I think it is better to recognise that honestly than to pretend to have unlimited capacity.
There can be pressure in our profession to sound endlessly spacious, as though mature practice means being able to sit calmly with everything. I do not believe that. I think mature practice also includes knowing where our edges are, and taking responsibility for them.
That does not mean ending work lightly, or simply because a client thinks differently from us. It does mean being honest when the relationship is becoming strained in ways that supervision cannot repair, or when our own presence is no longer as clear and trustworthy as it needs to be.
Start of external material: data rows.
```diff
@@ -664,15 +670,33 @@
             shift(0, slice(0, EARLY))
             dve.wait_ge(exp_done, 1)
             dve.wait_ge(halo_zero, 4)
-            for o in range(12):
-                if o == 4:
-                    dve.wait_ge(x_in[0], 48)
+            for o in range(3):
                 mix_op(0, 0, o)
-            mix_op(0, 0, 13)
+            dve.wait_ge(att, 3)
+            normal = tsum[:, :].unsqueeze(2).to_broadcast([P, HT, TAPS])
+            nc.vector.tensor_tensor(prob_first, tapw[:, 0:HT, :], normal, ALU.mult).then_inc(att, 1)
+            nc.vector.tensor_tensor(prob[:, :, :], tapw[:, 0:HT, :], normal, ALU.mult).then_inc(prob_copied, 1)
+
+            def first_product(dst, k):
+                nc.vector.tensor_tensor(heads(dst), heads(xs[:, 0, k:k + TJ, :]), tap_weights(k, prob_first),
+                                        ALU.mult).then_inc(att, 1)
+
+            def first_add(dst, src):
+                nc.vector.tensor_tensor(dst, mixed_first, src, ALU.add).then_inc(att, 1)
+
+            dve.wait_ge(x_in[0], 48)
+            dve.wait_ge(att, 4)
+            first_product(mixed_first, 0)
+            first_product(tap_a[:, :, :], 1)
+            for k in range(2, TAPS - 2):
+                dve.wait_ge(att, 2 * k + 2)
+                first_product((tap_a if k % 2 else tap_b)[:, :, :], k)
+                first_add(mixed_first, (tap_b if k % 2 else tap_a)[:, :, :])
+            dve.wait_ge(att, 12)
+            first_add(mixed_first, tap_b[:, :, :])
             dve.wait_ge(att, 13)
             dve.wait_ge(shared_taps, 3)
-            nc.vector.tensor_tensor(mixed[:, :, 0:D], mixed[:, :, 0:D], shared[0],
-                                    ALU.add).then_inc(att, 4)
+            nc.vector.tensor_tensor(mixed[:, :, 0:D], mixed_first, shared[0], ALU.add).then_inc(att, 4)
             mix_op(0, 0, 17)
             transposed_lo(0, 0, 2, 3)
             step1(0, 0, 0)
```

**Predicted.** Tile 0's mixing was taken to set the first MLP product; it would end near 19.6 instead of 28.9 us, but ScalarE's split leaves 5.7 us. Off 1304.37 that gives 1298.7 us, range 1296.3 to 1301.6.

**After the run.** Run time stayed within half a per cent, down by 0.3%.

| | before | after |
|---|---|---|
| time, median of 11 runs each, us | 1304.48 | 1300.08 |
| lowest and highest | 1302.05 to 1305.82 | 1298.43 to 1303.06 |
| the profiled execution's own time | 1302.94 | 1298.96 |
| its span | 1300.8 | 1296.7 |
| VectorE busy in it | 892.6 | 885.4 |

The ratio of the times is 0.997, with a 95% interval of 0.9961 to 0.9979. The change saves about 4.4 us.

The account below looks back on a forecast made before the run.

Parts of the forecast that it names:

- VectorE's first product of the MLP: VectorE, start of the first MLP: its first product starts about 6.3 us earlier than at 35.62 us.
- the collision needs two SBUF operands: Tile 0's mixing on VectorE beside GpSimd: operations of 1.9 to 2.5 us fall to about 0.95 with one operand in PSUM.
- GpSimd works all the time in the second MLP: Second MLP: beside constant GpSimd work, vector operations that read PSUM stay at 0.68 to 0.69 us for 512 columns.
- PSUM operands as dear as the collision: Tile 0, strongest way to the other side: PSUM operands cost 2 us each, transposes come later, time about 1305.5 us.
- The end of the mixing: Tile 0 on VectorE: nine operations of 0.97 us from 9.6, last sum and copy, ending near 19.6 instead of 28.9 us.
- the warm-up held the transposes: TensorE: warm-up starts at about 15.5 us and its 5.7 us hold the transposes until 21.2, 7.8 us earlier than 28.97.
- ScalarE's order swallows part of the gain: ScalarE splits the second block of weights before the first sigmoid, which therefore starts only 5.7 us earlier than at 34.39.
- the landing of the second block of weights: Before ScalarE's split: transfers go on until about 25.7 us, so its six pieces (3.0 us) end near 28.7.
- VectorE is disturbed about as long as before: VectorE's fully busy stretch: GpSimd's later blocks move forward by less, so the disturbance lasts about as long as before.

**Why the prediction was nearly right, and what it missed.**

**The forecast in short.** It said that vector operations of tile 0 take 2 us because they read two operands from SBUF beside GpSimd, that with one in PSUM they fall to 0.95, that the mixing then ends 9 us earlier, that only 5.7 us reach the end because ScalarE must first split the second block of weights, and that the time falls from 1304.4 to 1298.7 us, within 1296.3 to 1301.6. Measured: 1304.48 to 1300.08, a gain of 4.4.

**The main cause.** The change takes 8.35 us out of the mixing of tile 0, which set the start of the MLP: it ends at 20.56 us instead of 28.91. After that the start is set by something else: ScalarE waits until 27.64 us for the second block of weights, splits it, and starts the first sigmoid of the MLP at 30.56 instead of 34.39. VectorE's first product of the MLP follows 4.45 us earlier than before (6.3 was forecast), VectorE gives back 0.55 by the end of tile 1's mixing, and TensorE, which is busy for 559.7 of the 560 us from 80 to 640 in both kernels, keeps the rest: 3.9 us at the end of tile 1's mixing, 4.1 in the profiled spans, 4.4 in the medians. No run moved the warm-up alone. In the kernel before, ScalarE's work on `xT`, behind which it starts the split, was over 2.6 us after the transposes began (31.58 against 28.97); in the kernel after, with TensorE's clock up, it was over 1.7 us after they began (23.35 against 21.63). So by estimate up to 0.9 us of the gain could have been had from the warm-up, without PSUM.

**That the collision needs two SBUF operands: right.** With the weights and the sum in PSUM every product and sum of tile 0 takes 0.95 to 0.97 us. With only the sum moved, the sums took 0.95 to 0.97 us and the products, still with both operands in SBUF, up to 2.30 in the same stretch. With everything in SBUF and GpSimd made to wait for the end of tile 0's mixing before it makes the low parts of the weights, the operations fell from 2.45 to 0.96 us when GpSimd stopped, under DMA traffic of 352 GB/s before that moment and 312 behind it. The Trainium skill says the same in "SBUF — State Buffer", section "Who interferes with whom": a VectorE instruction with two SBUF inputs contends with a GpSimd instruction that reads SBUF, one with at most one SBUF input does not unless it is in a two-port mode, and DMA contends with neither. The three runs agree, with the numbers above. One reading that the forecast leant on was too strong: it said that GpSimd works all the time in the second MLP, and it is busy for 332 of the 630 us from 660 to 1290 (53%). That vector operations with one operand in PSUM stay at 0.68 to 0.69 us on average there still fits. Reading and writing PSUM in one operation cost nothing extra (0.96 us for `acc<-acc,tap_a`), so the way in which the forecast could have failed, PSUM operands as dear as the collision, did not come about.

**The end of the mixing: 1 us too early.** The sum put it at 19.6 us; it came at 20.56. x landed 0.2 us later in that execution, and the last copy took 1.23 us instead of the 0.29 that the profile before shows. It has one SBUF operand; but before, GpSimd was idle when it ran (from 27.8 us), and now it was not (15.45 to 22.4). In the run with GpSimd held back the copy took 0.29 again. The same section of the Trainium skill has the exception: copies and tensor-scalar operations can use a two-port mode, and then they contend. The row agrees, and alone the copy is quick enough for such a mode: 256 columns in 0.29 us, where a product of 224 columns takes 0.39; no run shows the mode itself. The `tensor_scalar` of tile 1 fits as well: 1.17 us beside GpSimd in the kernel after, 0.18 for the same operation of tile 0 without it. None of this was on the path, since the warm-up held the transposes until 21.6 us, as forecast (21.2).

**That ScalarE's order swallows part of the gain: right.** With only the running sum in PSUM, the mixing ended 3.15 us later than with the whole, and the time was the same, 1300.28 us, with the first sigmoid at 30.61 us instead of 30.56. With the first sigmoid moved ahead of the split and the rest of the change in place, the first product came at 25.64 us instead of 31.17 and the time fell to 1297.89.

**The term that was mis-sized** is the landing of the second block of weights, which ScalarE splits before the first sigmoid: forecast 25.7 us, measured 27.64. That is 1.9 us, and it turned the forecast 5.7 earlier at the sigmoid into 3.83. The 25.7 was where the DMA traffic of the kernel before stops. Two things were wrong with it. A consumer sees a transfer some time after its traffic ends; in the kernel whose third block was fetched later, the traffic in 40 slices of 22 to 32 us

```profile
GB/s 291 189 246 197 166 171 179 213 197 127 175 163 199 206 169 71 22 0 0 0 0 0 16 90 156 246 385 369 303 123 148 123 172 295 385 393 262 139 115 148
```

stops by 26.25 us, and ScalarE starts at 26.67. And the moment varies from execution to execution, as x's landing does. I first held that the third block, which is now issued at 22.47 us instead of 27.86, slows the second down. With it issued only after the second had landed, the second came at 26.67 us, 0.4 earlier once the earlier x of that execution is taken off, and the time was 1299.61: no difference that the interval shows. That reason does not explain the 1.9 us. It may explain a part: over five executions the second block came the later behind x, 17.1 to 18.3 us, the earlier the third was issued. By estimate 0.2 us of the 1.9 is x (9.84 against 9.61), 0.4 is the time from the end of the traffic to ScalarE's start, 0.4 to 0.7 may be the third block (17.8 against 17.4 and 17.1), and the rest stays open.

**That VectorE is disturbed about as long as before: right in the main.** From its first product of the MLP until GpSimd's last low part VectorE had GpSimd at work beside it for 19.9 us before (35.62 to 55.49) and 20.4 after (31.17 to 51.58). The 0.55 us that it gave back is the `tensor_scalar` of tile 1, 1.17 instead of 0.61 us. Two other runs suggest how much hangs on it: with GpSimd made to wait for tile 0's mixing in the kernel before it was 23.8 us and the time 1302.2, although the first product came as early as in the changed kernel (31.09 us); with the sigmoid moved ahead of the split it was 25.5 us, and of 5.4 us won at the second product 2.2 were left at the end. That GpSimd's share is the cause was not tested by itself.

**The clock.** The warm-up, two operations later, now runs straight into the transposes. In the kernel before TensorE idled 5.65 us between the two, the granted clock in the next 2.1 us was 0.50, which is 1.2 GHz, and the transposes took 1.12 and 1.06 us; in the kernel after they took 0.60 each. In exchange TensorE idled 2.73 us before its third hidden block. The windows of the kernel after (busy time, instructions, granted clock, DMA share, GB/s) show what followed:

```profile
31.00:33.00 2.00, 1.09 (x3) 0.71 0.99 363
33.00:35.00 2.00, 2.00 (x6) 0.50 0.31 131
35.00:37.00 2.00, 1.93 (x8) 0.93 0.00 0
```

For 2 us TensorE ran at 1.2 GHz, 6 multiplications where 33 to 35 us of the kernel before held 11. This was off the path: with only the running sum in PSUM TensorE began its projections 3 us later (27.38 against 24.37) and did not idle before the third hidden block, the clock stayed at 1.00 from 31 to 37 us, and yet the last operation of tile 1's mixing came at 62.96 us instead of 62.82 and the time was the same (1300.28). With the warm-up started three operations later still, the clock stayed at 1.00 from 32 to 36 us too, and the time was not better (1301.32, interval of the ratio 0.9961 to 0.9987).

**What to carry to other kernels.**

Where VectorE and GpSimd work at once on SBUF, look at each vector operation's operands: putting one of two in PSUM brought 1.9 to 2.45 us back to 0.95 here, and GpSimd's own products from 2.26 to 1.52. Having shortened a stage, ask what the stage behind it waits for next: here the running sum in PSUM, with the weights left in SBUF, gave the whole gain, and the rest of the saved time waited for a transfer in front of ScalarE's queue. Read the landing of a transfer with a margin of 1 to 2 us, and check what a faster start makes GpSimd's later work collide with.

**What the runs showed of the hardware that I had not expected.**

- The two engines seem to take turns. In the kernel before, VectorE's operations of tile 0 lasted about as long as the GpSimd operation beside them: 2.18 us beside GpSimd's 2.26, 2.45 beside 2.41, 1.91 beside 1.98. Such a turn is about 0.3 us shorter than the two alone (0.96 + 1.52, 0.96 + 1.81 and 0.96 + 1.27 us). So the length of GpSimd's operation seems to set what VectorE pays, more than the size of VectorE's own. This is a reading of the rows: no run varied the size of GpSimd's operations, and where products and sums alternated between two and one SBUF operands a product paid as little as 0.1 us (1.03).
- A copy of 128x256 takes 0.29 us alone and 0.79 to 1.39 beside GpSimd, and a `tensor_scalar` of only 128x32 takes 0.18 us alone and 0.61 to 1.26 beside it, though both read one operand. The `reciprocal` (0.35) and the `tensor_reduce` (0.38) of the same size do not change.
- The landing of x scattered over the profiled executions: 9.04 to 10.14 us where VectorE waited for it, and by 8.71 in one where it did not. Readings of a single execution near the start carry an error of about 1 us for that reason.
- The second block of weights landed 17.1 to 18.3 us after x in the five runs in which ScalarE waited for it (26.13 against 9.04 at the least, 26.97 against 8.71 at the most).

Different values in therapy require reflection, not perfection
There is no perfect formula for working with different values in therapy.
What matters, I think, is whether we can reflect honestly on our own responses and stay in touch with the relationship. We do not need to agree with clients in order to work with them. Understanding is not the same as endorsement. Curiosity is not the same as collusion. And keeping our own views private does not automatically make us neutral.
In the end, the question is not whether difference will appear in therapy. It will. The question is whether we can meet that difference in a way that is ethical, relational and thoughtful.
For me, that is the heart of the work.
Different values in therapy will sometimes stretch us. They may expose our assumptions, our limits, our humanity and our blind spots. Good practice is not about being untouched by that. It is about being trustworthy with it.